Грешников спасение | страница 44



Когда умер один нераскаяный сребролюбец, приходской священник не хотел хоронить его у церкви, потому что тот не исповедовался и не причастился. Но родственники покойного начали устрашать священника, что ему худо придется, если он не совершит похороны. Тогда священник сказал им: «Давайте положим его на лошадь и отпустим ее, куда она хочет. Где лошадь остановится, там мы его и похороним». Родственники с уважением отнеслись к такому решению, намереваясь заставить лошадь пойти к церкви. Но как только они положили на скотину мерзкие останки, она тотчас поспешно побежала и остановилась (о чудо!) под виселицей. И сколько лошадь ни били, она не хотела сходить с места. Тогда все узнали праведный Суд Божий. Больше родственники не возражали, а сняли покойного, вырыли могилу в том месте, погребя его как вора. Ибо, воистину, все сребролюбцы — воры, разбойники и похитители, они обижают нищих, сосут как пиявки их кровь. Они насыщаются и жиреют, а бедняки умирают от голода и холода.

Увы тем, кто здесь исполняют свои желания и создают временное благополучие на трудах и муках сирот и вдов. Там они будут в великом несчастье и не получат никакого облегчения. Они будут всегда и вечно истребляться пламенем вместе с немилосердными и не знающими доброты бесами.

Глава 10

О скотоподобном разврате

Разве вы не знаете, что наши тела — храмы Святого Духа, и тот, кто растлевает (разрушает) этот храм, того разрушает Бог, — говорит апостол Павел. Все другие грехи загрязняют и очерняют только душу. Но мерзкое беззаконие разврата загрязняет всего человека — душу и тело. Напрасна и ложна тогда всякая телесная краса. Безумны и слепы те, кто уничтожают небесный блеск этим кратким наслаждением и омерзительным вкушением. Если любовные дела совершаются для увеличения рода человеческого, как то по Божиему повелению заповедано Адаму, и происходят не без церковного чина, как повелевают священные законы отцов, то это не столь греховно.

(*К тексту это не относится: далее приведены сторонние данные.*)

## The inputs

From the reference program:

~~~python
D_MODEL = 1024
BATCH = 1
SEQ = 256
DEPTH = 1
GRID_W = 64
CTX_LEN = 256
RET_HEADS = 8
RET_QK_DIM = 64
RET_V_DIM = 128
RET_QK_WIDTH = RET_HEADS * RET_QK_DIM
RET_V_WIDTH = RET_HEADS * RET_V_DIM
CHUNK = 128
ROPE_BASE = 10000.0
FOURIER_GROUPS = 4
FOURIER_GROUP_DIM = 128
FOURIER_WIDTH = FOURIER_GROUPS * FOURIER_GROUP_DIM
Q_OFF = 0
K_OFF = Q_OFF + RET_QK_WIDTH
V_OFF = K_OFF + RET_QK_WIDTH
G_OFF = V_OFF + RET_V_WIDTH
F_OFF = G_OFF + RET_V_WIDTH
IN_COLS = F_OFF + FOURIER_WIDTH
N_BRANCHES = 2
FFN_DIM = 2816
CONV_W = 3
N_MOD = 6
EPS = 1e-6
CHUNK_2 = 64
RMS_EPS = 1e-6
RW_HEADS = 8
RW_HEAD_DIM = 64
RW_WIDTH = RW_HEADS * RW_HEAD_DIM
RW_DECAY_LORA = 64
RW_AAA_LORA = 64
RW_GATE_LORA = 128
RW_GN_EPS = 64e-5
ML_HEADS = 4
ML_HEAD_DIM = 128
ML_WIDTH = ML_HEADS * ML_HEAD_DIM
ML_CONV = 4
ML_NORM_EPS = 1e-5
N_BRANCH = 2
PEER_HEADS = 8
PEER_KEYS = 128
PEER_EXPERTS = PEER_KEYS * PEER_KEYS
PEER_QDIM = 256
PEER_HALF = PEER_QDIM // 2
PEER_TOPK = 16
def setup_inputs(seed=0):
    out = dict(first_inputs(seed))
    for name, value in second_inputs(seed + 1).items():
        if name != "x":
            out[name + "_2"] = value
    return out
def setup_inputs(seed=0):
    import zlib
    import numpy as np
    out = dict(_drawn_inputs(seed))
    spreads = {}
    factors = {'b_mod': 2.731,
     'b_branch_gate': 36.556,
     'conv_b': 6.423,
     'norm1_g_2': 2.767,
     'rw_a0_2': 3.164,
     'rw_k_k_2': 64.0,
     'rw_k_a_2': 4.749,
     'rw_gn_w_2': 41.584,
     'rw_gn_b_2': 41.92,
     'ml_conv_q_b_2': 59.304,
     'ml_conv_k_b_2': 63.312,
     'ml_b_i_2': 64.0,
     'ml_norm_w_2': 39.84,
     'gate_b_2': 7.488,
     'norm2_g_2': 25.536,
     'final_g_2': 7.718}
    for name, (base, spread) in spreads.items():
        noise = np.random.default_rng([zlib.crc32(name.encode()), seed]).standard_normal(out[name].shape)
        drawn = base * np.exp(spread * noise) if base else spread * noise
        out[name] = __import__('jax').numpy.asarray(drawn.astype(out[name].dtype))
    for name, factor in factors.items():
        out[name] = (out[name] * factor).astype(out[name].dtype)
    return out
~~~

Любодеяние есть смертный грех, который побеждается очень легко. Нужно только совершенно избегать мест такого «опыта». А кто дерзает испробовать какое-то деяние плоти, — становится одержим совершенно и пропадает. Поэтому легче деве, чем вдове, сохранить целомудрие. Похоть плоти, о брат, есть необузданный конь, который, если наскачет на какие-то скалы, упадет и покалечится. А целомудрие — уздечка, которая создает ему помеху и сдерживает его. Кто не хочет свергнуться со скалы, должен держать уздечку крепко: он должен давать плоти есть столько, сколько ей достаточно, но не больше. Кто погряз в этой склонности, с трудом может обратиться к покаянию, как и поднять глаза к небу, но смотрит, как скотина, в землю, не содержа в себе ничего хоть сколько-нибудь словесного и разумного. Он как бы становится слепым и делает перед лицом Бога и людей столь неподобающие вещи, какие и перед своим слугой или малышом не дерзнул бы ни в коем случае делать.